Para Anaxágoras: eram as homeomerias.
Para Demócrito: eram os átomos.
Ora, estes homens eram os sábios, um deles, Tales é um dos Sete Sábios da Grécia, como, então, deveria comportar-se um homem diante de opiniões completa e diametralmente opostas?
Somente restou ao não menos sábio Protágoras chegar à conclusão que chegou! Qual seja, que “o homem é a medida de todas as coisas”.
Giovanni Reali assim explica o único comportamento que era possível a um pensador arguto como Protágoras:
“Dizer que, sem os sofistas, Sócrates e Platão são totalmente impensáveis significa dizer que os sofistas representam algo totalmente novo e, de algum modo, operaram uma revolução com relação aos filósofos da physis: é esta revolução, junto com as razões que a produziram, que agora devemos esclarecer.
Em primeiro lugar, para compreender o surgimento e o desenvolvimento do fenômeno da sofística, é preciso ter presentes os resultados particulares aos quais chegou a especulação naturalista. Estes tinham então chegado ao ponto de se anularem mutuamente: os resultados do eleatismo contradiziam os do heraclitismo; os resultados dos pluralistas contradiziam os dos monistas; ulteriormente, as soluções dos pluralistas se excluíam mutamente, se não nos fundamentos, pelo menos na determinação do pensamento. Parecia, então, que todas as possíveis soluções tinham sido propostas e não eram pensáveis outras: os princípios são um, muitos, infinitos ou até mesmo não existem princípios (eleatas); tudo é móvel, tudo é imóvel; tudo depende de um ordenamento inteligente de uma Mente, tudo deriva de um movimento mecânico; e assim se poderia prosseguir no elenco das antíteses às quais chegara a filosofia da physis. Até a tentativa de alguns pensadores de retomar e voltar a defender, com oportunas correções, o pensamento de um ou outro dos antigos mestres (por exemplo, a tentativa de Hípon de defender Tales, ou a de Diógenes de Apolônia de defender a doutrina do ar de Anaxímenes) demonstra, como vimos acima, que, então, todas as vias estavam batidas e que a pesquisa do princípio de todas as coisas tinha esgotado todas as possibilidades e tocado os próprios limites.
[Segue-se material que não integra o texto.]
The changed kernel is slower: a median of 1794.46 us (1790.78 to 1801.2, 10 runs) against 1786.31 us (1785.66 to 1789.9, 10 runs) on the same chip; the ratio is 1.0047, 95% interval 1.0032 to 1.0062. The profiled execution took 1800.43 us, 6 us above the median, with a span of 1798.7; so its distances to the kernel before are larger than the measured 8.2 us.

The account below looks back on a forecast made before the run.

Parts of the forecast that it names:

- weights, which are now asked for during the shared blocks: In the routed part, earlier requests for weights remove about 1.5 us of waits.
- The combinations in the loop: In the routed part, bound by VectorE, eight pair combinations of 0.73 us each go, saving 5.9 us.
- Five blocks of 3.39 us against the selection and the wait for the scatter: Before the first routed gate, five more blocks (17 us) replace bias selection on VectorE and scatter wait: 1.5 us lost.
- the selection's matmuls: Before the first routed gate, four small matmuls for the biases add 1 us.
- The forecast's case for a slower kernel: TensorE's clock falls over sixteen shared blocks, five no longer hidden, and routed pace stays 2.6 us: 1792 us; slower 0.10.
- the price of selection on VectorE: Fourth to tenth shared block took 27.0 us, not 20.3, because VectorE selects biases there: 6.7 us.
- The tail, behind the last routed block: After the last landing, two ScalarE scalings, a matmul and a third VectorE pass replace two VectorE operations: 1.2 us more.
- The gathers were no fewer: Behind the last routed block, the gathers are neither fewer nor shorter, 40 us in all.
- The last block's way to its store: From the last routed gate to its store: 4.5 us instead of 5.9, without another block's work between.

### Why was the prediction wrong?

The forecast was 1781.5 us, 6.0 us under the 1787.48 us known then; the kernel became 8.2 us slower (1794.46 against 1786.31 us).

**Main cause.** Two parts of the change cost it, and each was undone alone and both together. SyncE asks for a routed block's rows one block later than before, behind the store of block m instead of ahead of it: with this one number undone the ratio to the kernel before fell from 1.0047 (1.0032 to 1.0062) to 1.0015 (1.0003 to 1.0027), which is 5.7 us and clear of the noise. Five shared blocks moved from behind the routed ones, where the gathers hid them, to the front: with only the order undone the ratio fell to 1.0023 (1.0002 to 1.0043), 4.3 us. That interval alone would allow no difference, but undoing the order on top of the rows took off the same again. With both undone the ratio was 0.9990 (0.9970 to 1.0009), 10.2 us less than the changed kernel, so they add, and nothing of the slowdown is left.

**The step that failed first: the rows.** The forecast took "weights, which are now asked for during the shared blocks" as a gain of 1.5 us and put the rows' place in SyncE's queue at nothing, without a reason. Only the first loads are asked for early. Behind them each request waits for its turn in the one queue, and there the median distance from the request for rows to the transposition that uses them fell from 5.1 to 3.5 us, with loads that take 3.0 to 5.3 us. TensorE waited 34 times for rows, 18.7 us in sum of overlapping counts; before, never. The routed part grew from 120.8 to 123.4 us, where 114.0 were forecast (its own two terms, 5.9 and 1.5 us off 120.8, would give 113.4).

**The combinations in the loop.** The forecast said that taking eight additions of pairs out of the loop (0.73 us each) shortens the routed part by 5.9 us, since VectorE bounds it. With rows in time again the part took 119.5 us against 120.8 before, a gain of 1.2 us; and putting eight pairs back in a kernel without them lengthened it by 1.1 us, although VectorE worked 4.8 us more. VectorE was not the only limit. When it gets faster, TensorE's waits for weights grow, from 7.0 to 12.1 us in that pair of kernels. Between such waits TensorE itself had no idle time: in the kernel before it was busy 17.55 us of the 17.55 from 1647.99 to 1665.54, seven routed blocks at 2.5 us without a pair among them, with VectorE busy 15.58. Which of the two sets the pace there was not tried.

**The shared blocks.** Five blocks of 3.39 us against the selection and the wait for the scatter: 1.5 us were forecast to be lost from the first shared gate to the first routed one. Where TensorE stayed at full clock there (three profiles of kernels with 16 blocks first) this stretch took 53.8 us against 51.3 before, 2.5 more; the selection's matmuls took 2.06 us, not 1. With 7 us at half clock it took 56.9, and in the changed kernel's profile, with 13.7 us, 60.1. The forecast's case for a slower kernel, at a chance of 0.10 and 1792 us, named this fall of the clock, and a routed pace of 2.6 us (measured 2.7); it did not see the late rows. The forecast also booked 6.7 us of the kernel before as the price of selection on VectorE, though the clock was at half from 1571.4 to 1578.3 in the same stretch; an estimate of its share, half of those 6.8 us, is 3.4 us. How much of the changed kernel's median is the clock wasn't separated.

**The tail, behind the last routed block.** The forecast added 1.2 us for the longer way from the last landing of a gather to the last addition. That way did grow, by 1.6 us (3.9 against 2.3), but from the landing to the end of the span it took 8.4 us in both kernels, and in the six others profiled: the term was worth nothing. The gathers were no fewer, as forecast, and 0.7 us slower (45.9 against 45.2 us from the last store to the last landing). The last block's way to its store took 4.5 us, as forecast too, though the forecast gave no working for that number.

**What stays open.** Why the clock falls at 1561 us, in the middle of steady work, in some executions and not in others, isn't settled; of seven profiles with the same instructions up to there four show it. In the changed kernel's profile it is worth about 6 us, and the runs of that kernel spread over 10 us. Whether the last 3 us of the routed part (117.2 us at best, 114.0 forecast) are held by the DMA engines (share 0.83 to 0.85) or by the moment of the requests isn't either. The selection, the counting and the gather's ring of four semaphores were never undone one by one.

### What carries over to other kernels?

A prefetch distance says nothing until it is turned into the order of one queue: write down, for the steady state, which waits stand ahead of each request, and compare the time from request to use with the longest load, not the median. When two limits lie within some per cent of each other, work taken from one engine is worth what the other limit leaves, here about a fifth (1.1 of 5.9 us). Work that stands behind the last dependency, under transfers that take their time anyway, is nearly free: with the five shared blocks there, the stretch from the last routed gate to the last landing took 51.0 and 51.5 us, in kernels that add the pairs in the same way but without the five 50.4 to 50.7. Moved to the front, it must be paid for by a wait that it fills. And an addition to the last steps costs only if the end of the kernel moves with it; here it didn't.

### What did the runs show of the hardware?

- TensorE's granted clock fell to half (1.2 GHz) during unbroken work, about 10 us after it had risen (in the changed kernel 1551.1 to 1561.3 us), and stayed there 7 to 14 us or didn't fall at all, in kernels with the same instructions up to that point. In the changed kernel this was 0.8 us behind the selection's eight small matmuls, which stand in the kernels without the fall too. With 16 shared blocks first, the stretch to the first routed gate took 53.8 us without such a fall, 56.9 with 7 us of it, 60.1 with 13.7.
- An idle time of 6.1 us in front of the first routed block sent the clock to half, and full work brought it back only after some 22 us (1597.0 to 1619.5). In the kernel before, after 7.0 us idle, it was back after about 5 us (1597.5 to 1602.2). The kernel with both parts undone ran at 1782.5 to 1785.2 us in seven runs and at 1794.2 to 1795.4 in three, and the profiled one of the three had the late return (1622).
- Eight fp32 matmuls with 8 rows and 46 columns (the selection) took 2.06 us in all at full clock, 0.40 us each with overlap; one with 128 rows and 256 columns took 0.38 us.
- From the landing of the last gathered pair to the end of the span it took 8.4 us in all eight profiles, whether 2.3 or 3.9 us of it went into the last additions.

Era fatal, portanto, que o pensamento filosófico deixasse de lado a physis, e deslocasse o próprio interesse para outro objetivo. [Osório diz: a encruzilhada do conhecimento e o kairós dos sofistas. A grande sacada de Protágoras!].
O novo objetivo foi, justamente, aquele que os naturalistas descuidaram por completo, ou só marginalmente tocaram, vale dizer, o homem e tudo o que há de tipicamente humano. Diz muito bem Nestle: "[...] para os sofistas o homem e suas criações espirituais estão no centro da reflexão. Também para eles vale aquilo que Cícero' diz de Sócrates: `Ele fez descer a filosofia do céu sobre a terra, introduziu-a nas cidades e nas casas e obrigou-a a refletir sobre a vida e os costumes, sobre o bem e o mal'. Para o homem como ente individual e como membro da sociedade é que se volta a atenção da sofística"'. E por isso compreende-se que os temas dominantes da especulação sofística tenham se tornado a ética, a política, a retórica, a arte, a língua, a religião, a educação, tudo aquilo que nós hoje chamamos de cultura humanista. Com os sofistas, em suma, começa aquele que, com expressão correta, foi chamado de período humanista da filosofia antiga”. (Fonte: Sofistas, Sócrates e Socráticos Menores. Editora Loyola: São Paulo, 2009, p. 25-26).